Avvertenza: post lungo e ad alto contenuto di antipatia (ma alla fine ci sono due bei raccontini)
Festa del papà con tre dediche: 1. ai padri separati(ndi);
2 .ai padri invadenti; 3. ai padri di cui si ha nostalgia
1. Dedicato ai papà separati o separandi:
Un affido davvero condiviso non può che comportare la doppia domiciliazione: moltiplicare le case, aggiungendo anche quella del padre, è una ricchezza per il bambino. La dislocazione riguarda l’umano: i luoghi di lavoro e di incontro, le abitazioni, gli amici, i luoghi pubblici. E allora, perché il bambino non può avere due case? Ritenere che il figlio di genitori separati debba aver- ne una sola non implica forse un’idea di casa come prolungamento dell’utero materno, ambiente tossico e passivizzante, invece di aprirsi al pensiero di case diverse come luoghi in cui fare esperienze differenziate? Le relazioni familiari possono essere misurate perimetralmente? Sono davvero le mura domestiche a definire i fili dei legami?
La nostra epoca ci mette di fronte a un paradosso: ci interroghiamo se una coppia di uomini possa crescere bambini, e nel contempo pensiamo ancora che un padre non possa allevare i propri figli. A meno che qualcuno non se la senta di sostenere che i maschi omosessuali – come categoria – sappiano accudire la prole meglio dei padri etero.
Nel tempo del distanziamento sociale, alcuni padri separati si sono visti negare il diritto di portare i figli nella loro casa, nonostante la norma prevedesse esplicitamente tale diritto, tra i motivi di autocertificazione. La chiusura dei tribunali per le cause meno urgenti ha impedito di rispondere in modo adeguato alle situazioni in cui i figli non hanno potuto frequentare i padri per mesi. È proprio in un tempo di inquietudine generale che l’usuale alternanza aiuta la stabilità nei figli, piuttosto che una sua illegittima sospensione, la quale rischia di insinuare l’idea discutibile che in emergenza la sola madre sia sufficiente. Quali incompetenze alla relazione dovranno affrontare i bambini che hanno subito questa doppia clausura? Quale polis saranno in grado di fondare questi soggetti? A quali strategie di recupero delle fasi saltate sapranno ricorrere?

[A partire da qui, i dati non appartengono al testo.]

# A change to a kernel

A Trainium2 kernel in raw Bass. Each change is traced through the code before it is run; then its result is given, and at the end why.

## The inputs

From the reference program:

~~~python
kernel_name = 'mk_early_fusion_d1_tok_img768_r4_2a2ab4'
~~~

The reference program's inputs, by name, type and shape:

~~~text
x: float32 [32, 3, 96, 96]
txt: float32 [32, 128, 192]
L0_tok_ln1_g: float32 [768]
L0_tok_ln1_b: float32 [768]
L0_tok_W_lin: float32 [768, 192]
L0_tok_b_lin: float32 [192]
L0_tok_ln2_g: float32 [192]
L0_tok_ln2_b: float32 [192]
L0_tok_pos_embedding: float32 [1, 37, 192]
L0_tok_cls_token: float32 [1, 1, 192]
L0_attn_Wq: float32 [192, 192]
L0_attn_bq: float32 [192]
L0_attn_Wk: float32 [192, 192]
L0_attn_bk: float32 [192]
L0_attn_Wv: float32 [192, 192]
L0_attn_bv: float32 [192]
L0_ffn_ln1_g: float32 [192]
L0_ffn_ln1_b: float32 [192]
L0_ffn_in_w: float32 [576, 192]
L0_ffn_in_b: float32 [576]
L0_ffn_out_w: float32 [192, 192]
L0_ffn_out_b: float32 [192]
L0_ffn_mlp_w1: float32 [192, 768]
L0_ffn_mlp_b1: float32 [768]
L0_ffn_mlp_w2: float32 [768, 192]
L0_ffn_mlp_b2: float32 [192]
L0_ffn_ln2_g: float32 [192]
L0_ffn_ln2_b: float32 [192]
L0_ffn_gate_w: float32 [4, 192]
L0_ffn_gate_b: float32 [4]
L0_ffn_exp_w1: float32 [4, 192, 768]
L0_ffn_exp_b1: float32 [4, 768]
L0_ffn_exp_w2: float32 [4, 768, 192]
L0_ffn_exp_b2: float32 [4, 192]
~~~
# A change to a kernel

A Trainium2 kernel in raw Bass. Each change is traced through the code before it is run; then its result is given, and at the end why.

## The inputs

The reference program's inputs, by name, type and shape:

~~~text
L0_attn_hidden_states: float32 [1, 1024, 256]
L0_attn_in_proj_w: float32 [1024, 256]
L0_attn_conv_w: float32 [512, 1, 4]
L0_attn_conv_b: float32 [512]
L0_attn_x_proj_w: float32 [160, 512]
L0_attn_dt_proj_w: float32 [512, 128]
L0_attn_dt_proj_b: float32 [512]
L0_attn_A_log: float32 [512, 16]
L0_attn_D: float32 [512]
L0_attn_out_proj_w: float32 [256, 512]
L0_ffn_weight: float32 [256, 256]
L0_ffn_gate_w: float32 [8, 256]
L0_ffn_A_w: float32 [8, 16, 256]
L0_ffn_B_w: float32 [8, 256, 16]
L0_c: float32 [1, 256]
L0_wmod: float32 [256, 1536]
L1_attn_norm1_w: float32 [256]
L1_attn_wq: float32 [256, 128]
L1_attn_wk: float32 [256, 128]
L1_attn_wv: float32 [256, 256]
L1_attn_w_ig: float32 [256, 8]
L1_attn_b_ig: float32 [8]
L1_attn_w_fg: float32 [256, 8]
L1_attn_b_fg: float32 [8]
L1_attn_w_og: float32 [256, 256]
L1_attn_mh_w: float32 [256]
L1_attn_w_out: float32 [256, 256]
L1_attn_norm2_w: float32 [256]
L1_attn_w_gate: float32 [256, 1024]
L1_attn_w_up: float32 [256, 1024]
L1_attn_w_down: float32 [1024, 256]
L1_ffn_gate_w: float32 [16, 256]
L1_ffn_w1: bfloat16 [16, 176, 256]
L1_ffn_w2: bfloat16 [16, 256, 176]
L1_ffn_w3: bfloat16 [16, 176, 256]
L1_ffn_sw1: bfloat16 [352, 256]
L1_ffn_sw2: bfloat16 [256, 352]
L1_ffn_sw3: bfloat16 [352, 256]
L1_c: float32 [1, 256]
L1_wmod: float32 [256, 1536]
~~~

2. Dedicato ai padri – e ai nonni – invadenti, quelli che si credono Dio:
Nell’ambito dei racconti sacri – che ci interessano in quanto narrazioni popolari – ogni donna a struttura edipica deve tener conto anche della possibile tendenza a vedere nel proprio figlio il figlio del proprio padre. Il padre del bambino può essere tagliato fuori e imparentato a quella figura di contorno che san Giuseppe interpreta, mentre il vero padre inconscio del figlio può diventare, incestuosamente, l’idealizzato padre della madre, il nonno. La Vergine Maria, a cui molte madri si ispirano, ha avuto un figlio (Gesú) che le viene dal proprio padre (Dio). Questa è una configurazione psichica che si può ritrovare quando in una separazione, secondo una casistica legale oggi in aumento, il nonno fa fronte unico con la figlia contro il marito, rendendo attivo il legame immaginario Dio Padre-Madonna-Gesú.

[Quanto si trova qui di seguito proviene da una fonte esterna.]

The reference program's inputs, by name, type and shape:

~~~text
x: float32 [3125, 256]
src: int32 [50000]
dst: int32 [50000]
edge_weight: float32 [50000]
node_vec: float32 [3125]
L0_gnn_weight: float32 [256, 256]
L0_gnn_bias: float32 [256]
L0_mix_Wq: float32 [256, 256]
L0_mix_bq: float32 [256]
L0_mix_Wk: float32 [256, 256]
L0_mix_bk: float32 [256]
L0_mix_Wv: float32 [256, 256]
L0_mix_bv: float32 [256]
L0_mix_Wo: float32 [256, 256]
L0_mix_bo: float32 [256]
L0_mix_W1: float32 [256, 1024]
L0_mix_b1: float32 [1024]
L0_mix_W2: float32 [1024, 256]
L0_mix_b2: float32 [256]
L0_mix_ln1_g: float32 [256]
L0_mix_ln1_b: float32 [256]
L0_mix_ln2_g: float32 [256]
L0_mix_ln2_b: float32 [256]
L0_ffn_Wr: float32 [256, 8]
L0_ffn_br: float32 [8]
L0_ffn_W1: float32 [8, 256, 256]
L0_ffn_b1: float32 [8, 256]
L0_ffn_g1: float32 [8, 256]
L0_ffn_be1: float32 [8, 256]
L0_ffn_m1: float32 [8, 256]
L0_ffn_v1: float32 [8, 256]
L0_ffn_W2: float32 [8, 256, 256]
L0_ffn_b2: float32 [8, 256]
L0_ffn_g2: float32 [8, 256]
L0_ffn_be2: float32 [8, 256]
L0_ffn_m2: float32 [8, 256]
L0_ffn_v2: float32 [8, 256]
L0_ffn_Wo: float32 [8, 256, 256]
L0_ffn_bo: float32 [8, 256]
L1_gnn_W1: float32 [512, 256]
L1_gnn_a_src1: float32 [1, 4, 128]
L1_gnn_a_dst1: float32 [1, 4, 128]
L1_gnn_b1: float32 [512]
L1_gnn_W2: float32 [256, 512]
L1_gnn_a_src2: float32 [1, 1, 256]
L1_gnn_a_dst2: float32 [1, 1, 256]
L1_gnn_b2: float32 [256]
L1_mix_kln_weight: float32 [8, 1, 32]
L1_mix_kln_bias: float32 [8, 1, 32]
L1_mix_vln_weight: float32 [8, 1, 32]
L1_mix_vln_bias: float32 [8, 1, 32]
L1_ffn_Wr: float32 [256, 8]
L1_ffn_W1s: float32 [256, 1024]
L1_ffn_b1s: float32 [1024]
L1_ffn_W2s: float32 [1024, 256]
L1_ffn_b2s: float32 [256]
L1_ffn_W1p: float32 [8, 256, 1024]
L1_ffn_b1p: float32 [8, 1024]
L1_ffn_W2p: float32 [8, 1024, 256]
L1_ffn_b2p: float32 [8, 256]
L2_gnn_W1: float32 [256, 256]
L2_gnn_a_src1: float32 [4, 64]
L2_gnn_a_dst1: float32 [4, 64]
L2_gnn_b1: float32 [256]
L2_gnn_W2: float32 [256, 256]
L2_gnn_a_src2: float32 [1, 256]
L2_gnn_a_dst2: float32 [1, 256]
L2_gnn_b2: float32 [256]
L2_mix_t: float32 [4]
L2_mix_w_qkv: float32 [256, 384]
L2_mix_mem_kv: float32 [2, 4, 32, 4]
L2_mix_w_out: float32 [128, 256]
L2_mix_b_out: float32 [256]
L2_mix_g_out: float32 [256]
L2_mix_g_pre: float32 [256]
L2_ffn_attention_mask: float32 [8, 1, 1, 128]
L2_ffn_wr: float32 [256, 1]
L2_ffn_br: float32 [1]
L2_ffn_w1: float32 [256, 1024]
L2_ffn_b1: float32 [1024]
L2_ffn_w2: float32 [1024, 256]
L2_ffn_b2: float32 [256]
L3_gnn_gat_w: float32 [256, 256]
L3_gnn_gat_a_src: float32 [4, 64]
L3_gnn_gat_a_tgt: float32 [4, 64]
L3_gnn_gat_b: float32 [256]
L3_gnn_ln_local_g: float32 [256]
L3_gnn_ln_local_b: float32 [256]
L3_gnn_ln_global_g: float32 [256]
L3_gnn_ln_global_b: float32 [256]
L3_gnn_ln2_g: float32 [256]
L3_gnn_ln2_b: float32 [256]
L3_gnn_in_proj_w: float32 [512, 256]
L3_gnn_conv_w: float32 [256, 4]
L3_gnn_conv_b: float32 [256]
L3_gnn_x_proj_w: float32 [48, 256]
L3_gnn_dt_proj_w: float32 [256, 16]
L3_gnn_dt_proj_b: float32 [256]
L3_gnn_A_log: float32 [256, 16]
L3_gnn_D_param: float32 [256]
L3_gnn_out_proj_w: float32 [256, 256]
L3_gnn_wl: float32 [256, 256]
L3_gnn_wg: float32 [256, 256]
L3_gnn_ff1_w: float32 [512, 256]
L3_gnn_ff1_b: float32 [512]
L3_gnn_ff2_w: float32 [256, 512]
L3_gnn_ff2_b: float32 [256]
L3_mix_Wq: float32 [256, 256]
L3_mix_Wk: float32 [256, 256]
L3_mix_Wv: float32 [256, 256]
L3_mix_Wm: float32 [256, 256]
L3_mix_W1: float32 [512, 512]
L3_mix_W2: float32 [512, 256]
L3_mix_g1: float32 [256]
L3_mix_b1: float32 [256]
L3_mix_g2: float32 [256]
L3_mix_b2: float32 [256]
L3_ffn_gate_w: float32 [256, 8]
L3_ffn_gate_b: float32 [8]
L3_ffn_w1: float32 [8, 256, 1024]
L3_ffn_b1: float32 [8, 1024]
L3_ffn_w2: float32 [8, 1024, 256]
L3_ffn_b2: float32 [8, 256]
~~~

Alcune donne, al momento del parto, scelgono di non denunciare il cognome del padre, anche quando il partner riconoscerebbe volentieri un neonato che, portando il cognome della madre, di fatto porta il cognome del nonno.
Lo sfilacciamento della funzione paterna può dare spazio al padre totemico, al padre dell’orda, quello violento, pericoloso, che impone la legge con la fisicità del gesto estremo. Il godimento del padre barbaro, del padre-Natura somiglia strutturalmente a quello senza legge della madre-Natura, della plusmadre che non sente il bisogno di riferirsi a un accordo collettivo.
Una società senza padri a funzione paterna porta alla dittatura o al fanatismo religioso, il che, strutturalmente, è lo stesso.
3. Dedicato ai padri di cui si ha nostalgia:
Fui colpita da una giovane che al discorso funebre per la morte del padre, fine intellettuale ed editore, raccontò di essersi lungamente seduta alla sua scrivania tra le penne e le carte per ritrovarlo nell’odore depositato nel suo studio.
La voce è un’altra traccia significativa del corpo di un padre: una donna in lutto per la perdita del proprio, mi confidò di avere trovato grande sollievo nell’ascoltare le registrazioni della sua voce. La voce è la musica prodotta da un corpo, è la storia di ognuno che si fa prosodia.
La voce del mio di papà era bellissima, limpida e profonda come la sua logica di pensiero. Il carattere, invero, era un po’ troppo sonante, ma l’affetto si vedeva , eccome, dietro la ruvidezza. Ciao papà!
A parte la chiusura personale, i passi sono tratti da: Mio figlio mi adora e Troppa famiglia fa male.